▶ THE TASK: Please print only the top portion of the entries below, ending with the line that contains "L0_ffn_eb2: float32 [16, 128]", exactly as written.

Items from a dataset
+ + +

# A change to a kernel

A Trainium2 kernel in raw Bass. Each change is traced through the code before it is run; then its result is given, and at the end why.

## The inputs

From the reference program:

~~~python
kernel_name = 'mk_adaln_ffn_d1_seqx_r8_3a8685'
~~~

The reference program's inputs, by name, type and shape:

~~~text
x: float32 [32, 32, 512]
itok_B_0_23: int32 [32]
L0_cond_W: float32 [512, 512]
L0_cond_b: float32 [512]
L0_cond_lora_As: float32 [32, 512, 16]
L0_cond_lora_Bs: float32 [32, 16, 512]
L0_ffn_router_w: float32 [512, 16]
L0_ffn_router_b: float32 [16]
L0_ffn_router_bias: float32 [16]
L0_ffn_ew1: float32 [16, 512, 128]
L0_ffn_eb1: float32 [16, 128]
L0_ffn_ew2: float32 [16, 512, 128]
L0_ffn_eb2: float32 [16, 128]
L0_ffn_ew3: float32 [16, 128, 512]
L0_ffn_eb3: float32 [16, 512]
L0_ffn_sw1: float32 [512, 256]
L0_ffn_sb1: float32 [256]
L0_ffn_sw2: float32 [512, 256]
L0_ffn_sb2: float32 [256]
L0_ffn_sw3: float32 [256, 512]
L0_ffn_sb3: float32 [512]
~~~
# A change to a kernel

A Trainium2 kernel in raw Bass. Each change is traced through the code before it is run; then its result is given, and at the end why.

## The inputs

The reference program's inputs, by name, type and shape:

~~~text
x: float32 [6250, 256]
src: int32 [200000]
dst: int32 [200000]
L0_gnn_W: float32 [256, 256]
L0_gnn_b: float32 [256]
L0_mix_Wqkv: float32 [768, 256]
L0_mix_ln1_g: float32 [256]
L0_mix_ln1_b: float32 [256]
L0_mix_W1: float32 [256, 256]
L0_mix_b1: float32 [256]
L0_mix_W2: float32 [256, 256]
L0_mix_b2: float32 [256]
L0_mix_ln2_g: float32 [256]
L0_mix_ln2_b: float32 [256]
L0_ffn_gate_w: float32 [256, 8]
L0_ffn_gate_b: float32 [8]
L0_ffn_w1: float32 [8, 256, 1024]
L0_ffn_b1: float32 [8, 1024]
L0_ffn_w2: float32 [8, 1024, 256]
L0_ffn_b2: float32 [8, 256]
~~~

+ + +

▶ EXPECTED OUTPUT:
# A change to a kernel

A Trainium2 kernel in raw Bass. Each change is traced through the code before it is run; then its result is given, and at the end why.

## The inputs

From the reference program:

~~~python
kernel_name = 'mk_adaln_ffn_d1_seqx_r8_3a8685'
~~~

The reference program's inputs, by name, type and shape:

~~~text
x: float32 [32, 32, 512]
itok_B_0_23: int32 [32]
L0_cond_W: float32 [512, 512]
L0_cond_b: float32 [512]
L0_cond_lora_As: float32 [32, 512, 16]
L0_cond_lora_Bs: float32 [32, 16, 512]
L0_ffn_router_w: float32 [512, 16]
L0_ffn_router_b: float32 [16]
L0_ffn_router_bias: float32 [16]
L0_ffn_ew1: float32 [16, 512, 128]
L0_ffn_eb1: float32 [16, 128]
L0_ffn_ew2: float32 [16, 512, 128]
L0_ffn_eb2: float32 [16, 128]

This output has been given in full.